Enfin ce fut mon tour ; je m’avançai, déclinai mon nom et mes intentions, et aussitôt son œil s’éclaira en tournant vers moi sa pupille à l’éclat presque bleu. Pendant deux ou trois bonnes secondes d’interrogation, cette lueur fit le tour de mon visage, depuis le menton jusqu’à la chevelure ; sans doute que cet examen doucement inquisiteur me fit rougir, car le professeur répondit à mon trouble par un rapide sourire, en disant : « Vous voulez donc vous inscrire à mon cours ; il faudra que nous en causions ensemble d’une manière plus précise. Excusez-moi de ne pas le faire tout de suite. J’ai maintenant à régler encore quelques questions ; mais attendez-moi en bas devant le portail et ensuite vous m’accompagnerez jusque chez moi. » En même temps il me tendit la main, une main délicate et mince, dont le contact fut à mes doigts plus léger qu’un gant, tandis que déjà il était tourné avec affabilité vers le suivant qui attendait là.
Je restai donc devant le portail pendant dix minutes, le cœur battant.
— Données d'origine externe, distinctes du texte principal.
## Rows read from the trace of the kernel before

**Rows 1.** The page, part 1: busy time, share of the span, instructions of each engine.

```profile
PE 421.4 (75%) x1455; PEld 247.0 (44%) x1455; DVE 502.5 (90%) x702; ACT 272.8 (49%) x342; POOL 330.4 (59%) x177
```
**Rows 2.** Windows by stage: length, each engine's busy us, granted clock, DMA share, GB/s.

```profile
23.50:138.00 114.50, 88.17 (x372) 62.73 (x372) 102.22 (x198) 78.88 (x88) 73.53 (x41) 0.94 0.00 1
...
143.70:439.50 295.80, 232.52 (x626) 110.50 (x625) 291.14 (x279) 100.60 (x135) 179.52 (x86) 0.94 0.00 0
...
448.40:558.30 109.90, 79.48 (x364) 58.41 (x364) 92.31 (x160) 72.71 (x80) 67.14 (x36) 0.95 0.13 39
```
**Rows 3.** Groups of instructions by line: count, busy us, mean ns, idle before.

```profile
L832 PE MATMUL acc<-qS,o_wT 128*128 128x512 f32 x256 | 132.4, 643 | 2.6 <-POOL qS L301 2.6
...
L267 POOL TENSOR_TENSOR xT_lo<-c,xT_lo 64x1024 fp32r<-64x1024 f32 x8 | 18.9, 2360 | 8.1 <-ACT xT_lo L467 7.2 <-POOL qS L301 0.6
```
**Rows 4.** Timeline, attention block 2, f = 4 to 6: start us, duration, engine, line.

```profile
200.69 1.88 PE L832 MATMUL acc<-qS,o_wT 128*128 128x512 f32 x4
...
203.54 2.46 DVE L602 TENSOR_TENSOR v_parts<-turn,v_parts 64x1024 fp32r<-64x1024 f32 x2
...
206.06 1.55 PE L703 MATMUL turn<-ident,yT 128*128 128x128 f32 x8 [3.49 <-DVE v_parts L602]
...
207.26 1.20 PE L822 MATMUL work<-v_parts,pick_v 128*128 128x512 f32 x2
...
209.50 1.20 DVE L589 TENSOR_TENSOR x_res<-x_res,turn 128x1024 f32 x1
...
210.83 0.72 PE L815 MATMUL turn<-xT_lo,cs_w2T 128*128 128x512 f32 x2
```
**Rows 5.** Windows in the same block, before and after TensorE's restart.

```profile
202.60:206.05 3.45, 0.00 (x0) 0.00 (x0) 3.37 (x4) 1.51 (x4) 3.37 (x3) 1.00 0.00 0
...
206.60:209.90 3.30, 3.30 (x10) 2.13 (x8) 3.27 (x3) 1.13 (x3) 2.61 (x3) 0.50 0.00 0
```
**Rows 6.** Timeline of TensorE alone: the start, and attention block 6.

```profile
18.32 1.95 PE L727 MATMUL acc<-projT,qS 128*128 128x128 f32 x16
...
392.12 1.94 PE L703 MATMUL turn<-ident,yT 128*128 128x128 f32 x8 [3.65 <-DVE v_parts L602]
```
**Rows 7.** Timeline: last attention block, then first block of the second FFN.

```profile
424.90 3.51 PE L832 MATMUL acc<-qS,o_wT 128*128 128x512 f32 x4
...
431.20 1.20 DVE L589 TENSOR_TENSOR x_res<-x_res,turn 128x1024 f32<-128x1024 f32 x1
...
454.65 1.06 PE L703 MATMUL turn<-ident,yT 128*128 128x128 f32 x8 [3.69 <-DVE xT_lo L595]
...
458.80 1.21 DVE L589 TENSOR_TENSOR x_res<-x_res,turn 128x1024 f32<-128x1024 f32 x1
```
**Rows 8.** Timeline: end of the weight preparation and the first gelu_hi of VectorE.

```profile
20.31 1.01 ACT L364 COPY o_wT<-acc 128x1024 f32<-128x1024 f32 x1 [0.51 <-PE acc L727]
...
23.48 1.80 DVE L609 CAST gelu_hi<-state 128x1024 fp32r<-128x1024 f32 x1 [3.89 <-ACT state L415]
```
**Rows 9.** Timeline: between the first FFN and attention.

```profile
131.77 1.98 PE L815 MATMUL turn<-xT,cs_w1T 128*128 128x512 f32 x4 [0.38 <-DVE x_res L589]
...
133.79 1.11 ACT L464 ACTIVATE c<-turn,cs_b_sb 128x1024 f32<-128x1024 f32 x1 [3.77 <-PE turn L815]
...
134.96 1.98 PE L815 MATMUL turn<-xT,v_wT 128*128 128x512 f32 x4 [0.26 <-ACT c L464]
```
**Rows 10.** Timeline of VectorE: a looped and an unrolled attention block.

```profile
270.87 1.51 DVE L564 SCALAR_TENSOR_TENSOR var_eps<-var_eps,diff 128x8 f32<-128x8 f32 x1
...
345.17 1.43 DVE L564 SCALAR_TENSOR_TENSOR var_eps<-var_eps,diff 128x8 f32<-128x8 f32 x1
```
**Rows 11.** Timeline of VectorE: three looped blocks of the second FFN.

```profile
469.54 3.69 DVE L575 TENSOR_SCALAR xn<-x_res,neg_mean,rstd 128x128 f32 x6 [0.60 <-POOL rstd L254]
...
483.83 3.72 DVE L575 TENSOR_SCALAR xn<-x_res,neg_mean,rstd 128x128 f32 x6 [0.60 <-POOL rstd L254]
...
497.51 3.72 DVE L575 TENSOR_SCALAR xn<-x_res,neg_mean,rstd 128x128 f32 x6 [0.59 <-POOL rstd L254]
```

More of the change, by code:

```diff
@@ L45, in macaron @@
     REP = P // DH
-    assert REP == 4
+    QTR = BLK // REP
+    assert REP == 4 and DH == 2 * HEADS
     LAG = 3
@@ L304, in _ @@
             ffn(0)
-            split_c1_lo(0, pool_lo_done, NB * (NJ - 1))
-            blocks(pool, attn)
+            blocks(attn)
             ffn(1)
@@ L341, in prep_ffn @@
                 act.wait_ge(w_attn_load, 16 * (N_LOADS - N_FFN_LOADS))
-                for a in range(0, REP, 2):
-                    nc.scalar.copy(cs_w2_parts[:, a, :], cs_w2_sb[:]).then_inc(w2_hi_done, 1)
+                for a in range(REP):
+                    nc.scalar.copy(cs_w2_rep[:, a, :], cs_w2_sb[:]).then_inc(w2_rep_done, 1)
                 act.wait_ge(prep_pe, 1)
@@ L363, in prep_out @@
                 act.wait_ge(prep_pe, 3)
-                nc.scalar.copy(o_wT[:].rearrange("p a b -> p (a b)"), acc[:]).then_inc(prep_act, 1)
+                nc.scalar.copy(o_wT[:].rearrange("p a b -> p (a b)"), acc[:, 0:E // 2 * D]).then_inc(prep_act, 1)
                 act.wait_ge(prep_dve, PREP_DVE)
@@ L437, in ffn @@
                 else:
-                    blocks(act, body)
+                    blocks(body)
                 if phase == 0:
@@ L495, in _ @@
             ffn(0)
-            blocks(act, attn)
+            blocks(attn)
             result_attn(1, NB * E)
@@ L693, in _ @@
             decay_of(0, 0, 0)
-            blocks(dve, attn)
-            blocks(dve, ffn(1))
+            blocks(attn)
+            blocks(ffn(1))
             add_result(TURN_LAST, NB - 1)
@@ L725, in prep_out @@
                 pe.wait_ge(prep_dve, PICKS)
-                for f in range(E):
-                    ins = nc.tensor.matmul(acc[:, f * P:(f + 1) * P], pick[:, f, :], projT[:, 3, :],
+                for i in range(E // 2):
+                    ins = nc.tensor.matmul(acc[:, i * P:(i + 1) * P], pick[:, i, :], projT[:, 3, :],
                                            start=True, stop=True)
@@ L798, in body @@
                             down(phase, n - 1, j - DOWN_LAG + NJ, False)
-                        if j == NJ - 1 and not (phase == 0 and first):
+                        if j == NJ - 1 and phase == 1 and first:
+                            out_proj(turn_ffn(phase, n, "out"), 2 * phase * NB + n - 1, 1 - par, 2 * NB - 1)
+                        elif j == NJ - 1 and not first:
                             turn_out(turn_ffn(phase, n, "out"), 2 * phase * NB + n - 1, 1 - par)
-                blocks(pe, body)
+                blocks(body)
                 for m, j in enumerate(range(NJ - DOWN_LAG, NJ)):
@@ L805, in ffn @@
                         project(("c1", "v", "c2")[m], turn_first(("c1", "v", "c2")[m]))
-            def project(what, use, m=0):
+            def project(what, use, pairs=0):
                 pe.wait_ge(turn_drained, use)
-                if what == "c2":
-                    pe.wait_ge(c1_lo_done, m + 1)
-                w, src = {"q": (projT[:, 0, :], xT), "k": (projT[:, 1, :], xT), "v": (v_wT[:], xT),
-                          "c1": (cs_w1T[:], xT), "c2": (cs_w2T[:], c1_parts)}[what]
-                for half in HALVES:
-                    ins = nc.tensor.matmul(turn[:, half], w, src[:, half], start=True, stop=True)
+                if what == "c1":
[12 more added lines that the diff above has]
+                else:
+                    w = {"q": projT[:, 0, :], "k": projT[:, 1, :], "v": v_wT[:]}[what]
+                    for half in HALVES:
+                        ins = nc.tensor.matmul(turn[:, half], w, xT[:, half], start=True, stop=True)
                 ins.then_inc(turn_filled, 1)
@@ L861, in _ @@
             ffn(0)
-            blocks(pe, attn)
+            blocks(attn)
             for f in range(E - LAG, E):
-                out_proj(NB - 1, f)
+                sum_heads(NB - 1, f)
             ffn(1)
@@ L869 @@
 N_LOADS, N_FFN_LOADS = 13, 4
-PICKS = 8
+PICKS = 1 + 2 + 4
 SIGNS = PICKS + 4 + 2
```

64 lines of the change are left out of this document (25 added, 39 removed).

Qu’allais-je lui dire, s’il me questionnait sur mes études ? Comment lui avouer que j’avais toujours écarté de mon travail aussi bien que de mes heures de loisir tous sujets littéraires ? Ne me mépriserait-il pas, ou du moins ne m’exclurait-il pas aussitôt de ce cercle de feu par lequel je me sentais aujourd’hui magiquement embrasé ? Mais à peine se fut-il approché d’un pas rapide, avec un bon sourire, que sa présence suffit déjà à m’ôter toute gêne ; et même, sans qu’il eût insisté, j’avouai (incapable de rien dissimuler devant lui) que j’avais assez mal employé mon premier semestre. De nouveau son regard de chaleureux intérêt se posa sur moi. « La pause, elle aussi, fait partie de la musique », sourit-il pour m’encourager ; et, apparemment pour ne pas me rendre davantage honteux de mon ignorance, il se contenta de me questionner sur des choses personnelles, sur mon pays natal et l’endroit où je pensais me loger. Lorsque je lui eus dit que jusqu’à présent je n’avais pas cherché de chambre, il m’offrit son concours et me conseilla d’aller voir d’abord dans sa maison, car une vieille femme à demi sourde avait à y louer une gentille chambrette dont plusieurs de ses étudiants avaient été chaque fois satisfaits. Et quant au reste, il s’en occuperait lui-même : si mon intention était réellement de prendre l’étude au sérieux, il considérait comme son devoir le plus cher de m’être utile à tous égards. Lorsque nous fûmes arrivés devant sa maison, il me tendit de nouveau la main et m’invita à lui rendre visite chez lui le lendemain soir, afin que nous élaborions en commun un plan d’études. Ma reconnaissance pour la bonté inespérée de cet homme était si grande que je ne pus qu’effleurer respectueusement sa main et ôter mon chapeau d’un air embarrassé, en oubliant de le remercier en paroles.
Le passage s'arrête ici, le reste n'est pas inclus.